Tsit Wing International reported a robust QQ2 2025 (calendar year 2025) performance characterized by strong top-line growth and margin stability. Revenue reached HKD 380.4 million, up 104.7% year over year, with gross profit of HKD 115.9 million and a gross margin of 30.46%. Operating income stood at HKD 29.66 million and EBITDA at HKD 40.08 million, yielding an EBITDA margin of 10.54% and an operating margin of 7.80%. Net income was HKD 24.86 million, translating to a net margin of 6.54% and an EPS of HKD 0.0344, up about 116% YoY. These results reflect a significantly larger base in Q2 2025 versus the prior-year period, with a largely stable cost structure and continued efficiency in selling, general, and administrative expenses.
The balance sheet remains solid, highlighted by a current ratio of 2.99 and a quick ratio of 1.74, underscoring ample short-term liquidity against modest leverage (debt ratio ~3.92%, debt to equity ~5.29%). Cash flow indicators show positive operating cash flow per share (HKD 0.0126) but negative free cash flow per share (HKD -0.00494) due to capital expenditure running ahead of depreciation, suggesting continued investment in capacity or capability upgrades.

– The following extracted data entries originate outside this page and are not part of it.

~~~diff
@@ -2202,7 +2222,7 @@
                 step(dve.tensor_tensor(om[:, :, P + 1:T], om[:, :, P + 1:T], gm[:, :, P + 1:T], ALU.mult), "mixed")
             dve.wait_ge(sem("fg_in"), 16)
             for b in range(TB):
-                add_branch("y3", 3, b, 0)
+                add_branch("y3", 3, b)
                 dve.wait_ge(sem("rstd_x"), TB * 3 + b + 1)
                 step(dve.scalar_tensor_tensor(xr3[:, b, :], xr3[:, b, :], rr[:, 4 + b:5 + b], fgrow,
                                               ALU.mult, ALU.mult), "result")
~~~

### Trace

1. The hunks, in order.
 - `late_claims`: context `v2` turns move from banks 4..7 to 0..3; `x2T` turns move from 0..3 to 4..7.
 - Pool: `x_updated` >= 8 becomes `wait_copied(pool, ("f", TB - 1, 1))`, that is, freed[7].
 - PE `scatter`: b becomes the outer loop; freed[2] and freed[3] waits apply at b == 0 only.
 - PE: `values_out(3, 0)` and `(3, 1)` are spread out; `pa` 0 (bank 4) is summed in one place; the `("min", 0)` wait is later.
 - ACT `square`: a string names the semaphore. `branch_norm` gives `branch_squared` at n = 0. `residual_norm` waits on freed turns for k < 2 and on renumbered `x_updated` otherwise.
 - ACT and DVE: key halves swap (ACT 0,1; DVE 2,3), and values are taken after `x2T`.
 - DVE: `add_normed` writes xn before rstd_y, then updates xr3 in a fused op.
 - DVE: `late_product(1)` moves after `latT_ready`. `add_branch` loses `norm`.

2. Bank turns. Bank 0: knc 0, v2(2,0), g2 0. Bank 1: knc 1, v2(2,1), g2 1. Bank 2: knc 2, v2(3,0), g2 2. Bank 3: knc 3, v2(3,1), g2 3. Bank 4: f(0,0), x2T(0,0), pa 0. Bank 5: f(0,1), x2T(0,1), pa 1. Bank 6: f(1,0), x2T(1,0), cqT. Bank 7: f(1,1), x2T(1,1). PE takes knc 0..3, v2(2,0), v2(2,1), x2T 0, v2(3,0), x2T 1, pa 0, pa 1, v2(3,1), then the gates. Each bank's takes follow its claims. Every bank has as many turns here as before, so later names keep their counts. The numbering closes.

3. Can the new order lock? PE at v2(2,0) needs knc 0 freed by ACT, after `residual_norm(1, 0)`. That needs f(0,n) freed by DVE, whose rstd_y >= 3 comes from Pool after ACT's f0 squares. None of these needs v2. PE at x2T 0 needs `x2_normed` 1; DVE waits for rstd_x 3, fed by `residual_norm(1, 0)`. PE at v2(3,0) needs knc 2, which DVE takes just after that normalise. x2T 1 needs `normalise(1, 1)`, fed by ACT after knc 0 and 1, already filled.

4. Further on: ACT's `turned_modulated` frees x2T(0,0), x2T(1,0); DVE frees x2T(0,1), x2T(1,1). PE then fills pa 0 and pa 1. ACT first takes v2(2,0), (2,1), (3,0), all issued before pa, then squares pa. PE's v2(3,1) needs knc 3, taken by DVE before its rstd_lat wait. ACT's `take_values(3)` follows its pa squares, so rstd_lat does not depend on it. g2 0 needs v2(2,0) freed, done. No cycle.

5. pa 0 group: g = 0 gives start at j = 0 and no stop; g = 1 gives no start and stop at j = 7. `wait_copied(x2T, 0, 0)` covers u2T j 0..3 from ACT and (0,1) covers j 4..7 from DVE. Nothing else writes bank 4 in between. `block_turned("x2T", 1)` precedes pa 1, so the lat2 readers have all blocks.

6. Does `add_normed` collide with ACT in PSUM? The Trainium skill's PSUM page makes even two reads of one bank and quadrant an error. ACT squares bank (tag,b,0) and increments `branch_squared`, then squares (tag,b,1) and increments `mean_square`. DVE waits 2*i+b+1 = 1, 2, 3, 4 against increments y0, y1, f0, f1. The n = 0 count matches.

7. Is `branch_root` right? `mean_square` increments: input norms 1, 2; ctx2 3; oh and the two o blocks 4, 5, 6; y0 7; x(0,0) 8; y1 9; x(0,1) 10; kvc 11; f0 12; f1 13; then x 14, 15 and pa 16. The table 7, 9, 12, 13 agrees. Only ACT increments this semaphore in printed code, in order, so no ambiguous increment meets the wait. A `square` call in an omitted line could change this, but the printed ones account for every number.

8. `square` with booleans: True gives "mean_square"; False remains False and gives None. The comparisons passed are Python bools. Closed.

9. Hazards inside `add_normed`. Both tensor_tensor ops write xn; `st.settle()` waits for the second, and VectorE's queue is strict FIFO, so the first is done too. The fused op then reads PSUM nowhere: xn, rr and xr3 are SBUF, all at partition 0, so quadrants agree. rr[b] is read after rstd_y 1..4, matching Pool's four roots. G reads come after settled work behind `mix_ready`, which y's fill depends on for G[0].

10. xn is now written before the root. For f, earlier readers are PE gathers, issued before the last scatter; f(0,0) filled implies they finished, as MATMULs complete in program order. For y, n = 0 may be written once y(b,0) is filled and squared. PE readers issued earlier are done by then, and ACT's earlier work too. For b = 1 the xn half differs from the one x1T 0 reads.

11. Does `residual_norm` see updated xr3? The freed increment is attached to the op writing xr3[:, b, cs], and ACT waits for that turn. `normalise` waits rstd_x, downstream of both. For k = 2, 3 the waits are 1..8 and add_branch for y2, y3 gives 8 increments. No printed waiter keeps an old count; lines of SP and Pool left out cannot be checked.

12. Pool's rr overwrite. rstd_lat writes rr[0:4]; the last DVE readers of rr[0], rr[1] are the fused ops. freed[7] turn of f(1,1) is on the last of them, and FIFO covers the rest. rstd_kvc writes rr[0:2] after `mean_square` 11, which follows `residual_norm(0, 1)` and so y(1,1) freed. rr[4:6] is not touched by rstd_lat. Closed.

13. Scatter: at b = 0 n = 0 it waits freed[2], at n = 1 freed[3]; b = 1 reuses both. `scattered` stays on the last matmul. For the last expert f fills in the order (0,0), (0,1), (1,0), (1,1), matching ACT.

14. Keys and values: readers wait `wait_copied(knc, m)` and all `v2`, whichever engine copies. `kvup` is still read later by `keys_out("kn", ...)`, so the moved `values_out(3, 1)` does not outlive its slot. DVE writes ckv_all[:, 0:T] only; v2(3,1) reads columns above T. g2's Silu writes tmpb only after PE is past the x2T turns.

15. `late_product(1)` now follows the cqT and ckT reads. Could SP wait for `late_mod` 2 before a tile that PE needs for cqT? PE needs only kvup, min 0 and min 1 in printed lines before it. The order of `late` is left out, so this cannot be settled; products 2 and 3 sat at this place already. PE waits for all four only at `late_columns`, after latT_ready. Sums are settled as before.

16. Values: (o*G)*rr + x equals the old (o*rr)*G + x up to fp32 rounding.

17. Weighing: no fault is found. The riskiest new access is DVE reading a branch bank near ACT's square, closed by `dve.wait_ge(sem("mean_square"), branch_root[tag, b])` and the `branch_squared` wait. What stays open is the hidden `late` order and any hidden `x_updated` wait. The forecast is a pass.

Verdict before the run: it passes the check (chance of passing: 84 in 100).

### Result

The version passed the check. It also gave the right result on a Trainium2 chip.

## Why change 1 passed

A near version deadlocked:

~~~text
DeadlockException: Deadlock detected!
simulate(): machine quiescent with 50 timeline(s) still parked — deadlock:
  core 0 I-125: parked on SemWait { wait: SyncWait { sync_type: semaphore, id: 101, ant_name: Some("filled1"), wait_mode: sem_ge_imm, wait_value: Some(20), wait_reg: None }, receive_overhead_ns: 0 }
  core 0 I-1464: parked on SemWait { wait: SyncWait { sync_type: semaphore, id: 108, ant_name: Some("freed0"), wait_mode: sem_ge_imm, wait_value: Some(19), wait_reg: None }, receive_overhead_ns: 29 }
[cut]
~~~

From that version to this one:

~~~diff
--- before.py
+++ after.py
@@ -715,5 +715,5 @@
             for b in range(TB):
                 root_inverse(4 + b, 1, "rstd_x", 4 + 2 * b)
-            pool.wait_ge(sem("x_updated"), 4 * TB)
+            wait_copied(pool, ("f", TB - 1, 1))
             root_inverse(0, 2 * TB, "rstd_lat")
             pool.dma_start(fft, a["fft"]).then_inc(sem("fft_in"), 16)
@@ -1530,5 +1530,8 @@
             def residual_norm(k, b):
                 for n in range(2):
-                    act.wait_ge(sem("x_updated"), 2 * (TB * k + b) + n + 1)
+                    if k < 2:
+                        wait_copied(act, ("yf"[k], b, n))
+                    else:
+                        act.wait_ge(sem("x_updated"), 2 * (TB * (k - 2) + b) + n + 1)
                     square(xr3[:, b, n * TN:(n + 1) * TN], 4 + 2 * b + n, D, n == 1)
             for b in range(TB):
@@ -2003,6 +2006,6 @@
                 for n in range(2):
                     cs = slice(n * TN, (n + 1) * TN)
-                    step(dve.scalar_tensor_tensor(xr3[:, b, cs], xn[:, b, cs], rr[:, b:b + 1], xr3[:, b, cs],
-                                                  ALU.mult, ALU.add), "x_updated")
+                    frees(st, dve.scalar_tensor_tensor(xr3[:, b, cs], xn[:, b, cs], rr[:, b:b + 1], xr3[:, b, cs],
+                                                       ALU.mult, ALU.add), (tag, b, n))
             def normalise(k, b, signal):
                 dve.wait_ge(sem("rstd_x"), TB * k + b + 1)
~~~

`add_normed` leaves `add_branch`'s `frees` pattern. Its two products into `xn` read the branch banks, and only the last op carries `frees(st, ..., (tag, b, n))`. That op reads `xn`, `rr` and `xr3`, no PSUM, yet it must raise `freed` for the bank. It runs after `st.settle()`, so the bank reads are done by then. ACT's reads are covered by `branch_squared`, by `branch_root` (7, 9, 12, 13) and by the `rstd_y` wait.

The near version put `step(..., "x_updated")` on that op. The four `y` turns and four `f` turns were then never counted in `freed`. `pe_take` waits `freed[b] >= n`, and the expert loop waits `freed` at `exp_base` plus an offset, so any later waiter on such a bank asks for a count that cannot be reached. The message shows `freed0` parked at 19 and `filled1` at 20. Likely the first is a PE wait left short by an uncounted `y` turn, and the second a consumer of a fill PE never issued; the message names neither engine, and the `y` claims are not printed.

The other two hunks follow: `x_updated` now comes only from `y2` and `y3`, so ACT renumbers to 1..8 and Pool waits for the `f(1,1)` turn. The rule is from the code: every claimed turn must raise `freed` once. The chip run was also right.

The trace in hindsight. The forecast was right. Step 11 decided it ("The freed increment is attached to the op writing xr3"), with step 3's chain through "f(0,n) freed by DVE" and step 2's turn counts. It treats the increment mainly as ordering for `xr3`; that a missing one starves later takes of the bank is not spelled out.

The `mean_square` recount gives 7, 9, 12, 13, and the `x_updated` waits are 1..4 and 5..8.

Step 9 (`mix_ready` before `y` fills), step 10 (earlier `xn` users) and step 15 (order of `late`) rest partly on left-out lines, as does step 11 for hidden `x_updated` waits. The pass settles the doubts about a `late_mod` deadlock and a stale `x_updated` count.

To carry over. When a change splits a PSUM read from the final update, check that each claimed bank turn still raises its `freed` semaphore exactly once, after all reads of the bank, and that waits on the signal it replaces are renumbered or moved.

The company also offers a dividend yield of approximately 3.79% with a payout ratio around 62.6%, providing visible income support to shareholders while balancing capex needs.
Compared with peers in the Beverages Non-Alcoholic/Consumer Defensive space, Tsit Wing trades at a modest multiple (P/E ~4.1, P/S ~1.1, P/B ~0.79) with a relatively stable margin profile, though some peers exhibit higher gross margins and differing capital expenditure dynamics. The combination of strong YoY growth, stable margins, and prudent leverage supports a cautiously constructive investment stance, contingent on continued revenue mix evolution, cost discipline, and favorable commodity/currency dynamics.